Cuando leí los testimonios me quedé aturdido. Es verdad que las alarmantes cifras siempre han estado allí ilustrando esa patología social. Pero los testimonios me pegaron duro. Toda esa porquería había estado a mi lado, tan cerca, rozándome. Metidas de mano, insultos, jaladas de pelo, golpes, violaciones y asesinatos. Todo contra tantas personas que conozco y tantas personas queridas. Terrible. Gran parte de esta violencia cotidiana era clandestina hasta que, de pronto, vino esta ola imparable, iniciada por las valientes revelaciones de mujeres que dicen que los hombres somos abusivos.
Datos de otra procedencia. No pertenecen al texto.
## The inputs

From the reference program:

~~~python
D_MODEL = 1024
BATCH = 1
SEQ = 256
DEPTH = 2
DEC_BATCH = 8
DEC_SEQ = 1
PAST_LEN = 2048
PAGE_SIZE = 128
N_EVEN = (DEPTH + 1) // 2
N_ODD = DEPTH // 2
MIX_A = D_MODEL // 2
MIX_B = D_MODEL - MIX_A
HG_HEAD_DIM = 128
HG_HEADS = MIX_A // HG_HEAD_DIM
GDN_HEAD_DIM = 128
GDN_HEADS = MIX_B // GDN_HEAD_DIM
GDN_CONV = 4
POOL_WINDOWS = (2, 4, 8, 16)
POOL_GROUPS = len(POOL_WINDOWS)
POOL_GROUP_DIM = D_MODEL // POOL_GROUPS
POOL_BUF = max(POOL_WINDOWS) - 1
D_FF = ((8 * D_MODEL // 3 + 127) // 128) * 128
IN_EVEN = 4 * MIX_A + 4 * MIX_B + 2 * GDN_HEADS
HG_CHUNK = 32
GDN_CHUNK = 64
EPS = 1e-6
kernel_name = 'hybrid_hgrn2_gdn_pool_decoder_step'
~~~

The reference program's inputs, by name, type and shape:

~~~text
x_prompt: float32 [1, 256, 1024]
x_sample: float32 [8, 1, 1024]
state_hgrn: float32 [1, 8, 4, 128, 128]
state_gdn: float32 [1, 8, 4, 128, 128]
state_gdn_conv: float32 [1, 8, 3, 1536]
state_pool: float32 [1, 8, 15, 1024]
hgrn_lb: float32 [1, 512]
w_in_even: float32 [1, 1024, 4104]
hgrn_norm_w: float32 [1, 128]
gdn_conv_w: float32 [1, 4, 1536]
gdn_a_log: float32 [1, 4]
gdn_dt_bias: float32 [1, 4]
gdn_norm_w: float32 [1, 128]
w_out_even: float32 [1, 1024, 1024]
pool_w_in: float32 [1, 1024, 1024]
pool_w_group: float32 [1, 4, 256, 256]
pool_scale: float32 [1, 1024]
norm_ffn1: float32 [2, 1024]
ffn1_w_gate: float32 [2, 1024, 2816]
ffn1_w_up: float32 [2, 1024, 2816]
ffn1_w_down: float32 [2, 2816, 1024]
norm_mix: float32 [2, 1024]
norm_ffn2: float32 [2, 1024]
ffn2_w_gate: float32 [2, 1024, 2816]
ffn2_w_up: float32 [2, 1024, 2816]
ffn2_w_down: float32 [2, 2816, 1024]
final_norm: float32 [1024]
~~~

Nos molesta escucharlo, obviamente, pero no deberíamos.

Ahora recuerdo los recreos escolares cuando jugábamos policías y ladrones y preferíamos que las chicas fueran ladrones. Recuerdo la tentación adolescente de pegarme a una linda chica en el microbús. Recuerdo tirando puñetes en la pared en una antigua pelea de pareja y deteniéndome al ver esa cara de susto. Me recuerdo avergonzado. No seré uno de esos, pero creo que la mayoría de hombres llevamos ese germen. En alguna edad, de niños, entendimos que teníamos cierto permiso para tocar impunemente. Ahora miro hacia adentro, temblando.

La marcha de hoy es la manifestación de una impostergable fiebre social. La infección contra la que se reacciona es esta violencia primaria que ejecutan hombres –tíos, padrastros, primos, abuelos, amigos, conocidos, novios, esposos, ¡padres!– que, en sus casillas o no, destruyen la integridad de niñas y adultas, y de sus propias familias. No existe justificación posible. Por eso es necesario que esta fiebre se expanda en toda la ciudadanía. Solo acabaremos con esta enfermedad colectiva si la sacamos del silencio, del secreto cómplice, del mutismo que favorece a la impunidad.

Es verdad que el grito reivindicatorio de algunas mujeres viene también con resentimiento y hasta con una cuota de intolerancia. No podría ser de otro modo cuando se destapa una presión acumulada a través de varias generaciones. Pero la fuerza mayor, esa que busca la cura, viene de más atrás. Las mujeres vienen avanzando desde hace pocas décadas, transformando la vida dentro y fuera del hogar. Eso a los hombres nos descoloca. Muchas veces nos asusta. A los mayores más, seguramente. Pero no debería molestarnos que ellas suban el tono de su voz. Prefiero el exceso verbal a ese silencio que al final nos enferma a todos.

La movilización de hoy marcará un hito. Además de la necesaria reacción de la escuela, el sistema de justicia y los medios de comunicación, se requiere que todos enfrentemos un reto superior: la educación de nuestras familias. La marcha será ese empujón que nos faltaba para remediar esta infección que se incuba desde la cuna. No hay vuelta atrás.